## Directions for this task
Search the records for the word "else" and copy every line in which it occurs.

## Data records
* * * * * * *

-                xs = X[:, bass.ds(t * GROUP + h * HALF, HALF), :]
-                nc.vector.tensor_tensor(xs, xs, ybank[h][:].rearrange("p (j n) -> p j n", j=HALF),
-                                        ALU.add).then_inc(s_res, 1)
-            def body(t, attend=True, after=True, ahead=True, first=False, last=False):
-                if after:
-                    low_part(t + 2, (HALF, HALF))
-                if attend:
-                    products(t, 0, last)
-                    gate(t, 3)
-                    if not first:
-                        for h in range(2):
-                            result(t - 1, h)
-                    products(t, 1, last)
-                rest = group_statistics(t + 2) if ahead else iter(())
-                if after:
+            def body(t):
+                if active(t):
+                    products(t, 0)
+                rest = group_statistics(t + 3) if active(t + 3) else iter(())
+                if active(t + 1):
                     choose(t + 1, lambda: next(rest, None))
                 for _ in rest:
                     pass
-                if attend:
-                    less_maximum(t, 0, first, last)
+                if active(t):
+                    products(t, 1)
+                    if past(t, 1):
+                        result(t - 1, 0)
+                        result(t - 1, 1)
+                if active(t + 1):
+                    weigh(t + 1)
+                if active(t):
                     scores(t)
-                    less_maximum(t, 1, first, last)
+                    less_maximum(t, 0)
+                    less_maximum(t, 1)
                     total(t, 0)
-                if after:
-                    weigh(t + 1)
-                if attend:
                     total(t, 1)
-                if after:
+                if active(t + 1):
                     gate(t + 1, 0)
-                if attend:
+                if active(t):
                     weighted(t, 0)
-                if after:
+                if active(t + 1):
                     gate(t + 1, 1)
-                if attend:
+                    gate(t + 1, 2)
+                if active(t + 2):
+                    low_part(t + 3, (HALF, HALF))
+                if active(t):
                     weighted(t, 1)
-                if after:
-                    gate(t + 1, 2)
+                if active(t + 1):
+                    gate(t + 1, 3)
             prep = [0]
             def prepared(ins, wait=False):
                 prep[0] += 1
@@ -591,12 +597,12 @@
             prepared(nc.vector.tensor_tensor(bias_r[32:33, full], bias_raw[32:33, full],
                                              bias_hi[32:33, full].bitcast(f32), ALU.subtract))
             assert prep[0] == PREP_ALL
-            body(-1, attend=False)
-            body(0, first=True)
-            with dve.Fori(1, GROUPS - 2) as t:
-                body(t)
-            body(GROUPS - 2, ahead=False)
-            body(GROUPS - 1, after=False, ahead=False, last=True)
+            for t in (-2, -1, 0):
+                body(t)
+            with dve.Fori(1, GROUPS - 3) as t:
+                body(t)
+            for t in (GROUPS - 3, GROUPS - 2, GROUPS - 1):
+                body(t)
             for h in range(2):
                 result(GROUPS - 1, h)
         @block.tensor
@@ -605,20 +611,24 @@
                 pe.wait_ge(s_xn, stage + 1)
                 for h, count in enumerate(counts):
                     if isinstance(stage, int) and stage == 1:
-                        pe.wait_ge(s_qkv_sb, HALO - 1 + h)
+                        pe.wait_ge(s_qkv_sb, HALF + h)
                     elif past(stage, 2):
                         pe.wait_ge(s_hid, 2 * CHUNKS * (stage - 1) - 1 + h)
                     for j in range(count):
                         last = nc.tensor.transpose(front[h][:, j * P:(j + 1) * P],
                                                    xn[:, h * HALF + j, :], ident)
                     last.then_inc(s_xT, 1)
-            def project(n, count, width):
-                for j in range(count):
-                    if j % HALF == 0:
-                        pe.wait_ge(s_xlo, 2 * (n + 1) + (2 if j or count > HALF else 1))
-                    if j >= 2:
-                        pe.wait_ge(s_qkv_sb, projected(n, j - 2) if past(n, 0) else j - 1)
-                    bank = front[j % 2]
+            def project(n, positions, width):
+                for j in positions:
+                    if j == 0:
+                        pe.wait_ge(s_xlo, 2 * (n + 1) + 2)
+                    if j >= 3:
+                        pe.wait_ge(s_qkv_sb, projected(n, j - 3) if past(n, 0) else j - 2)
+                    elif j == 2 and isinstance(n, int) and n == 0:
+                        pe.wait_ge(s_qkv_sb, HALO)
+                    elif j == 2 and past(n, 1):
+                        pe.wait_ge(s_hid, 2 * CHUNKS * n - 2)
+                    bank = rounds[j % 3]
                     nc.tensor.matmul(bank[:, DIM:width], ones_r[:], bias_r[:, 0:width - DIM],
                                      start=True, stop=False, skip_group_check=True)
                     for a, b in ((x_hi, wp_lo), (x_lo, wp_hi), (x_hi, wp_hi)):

* * * * * * *

## Answer to this task
-                rest = group_statistics(t + 2) if ahead else iter(())
+                rest = group_statistics(t + 3) if active(t + 3) else iter(())
-                        pe.wait_ge(s_xlo, 2 * (n + 1) + (2 if j or count > HALF else 1))
-                        pe.wait_ge(s_qkv_sb, projected(n, j - 2) if past(n, 0) else j - 1)
+                        pe.wait_ge(s_qkv_sb, projected(n, j - 3) if past(n, 0) else j - 2)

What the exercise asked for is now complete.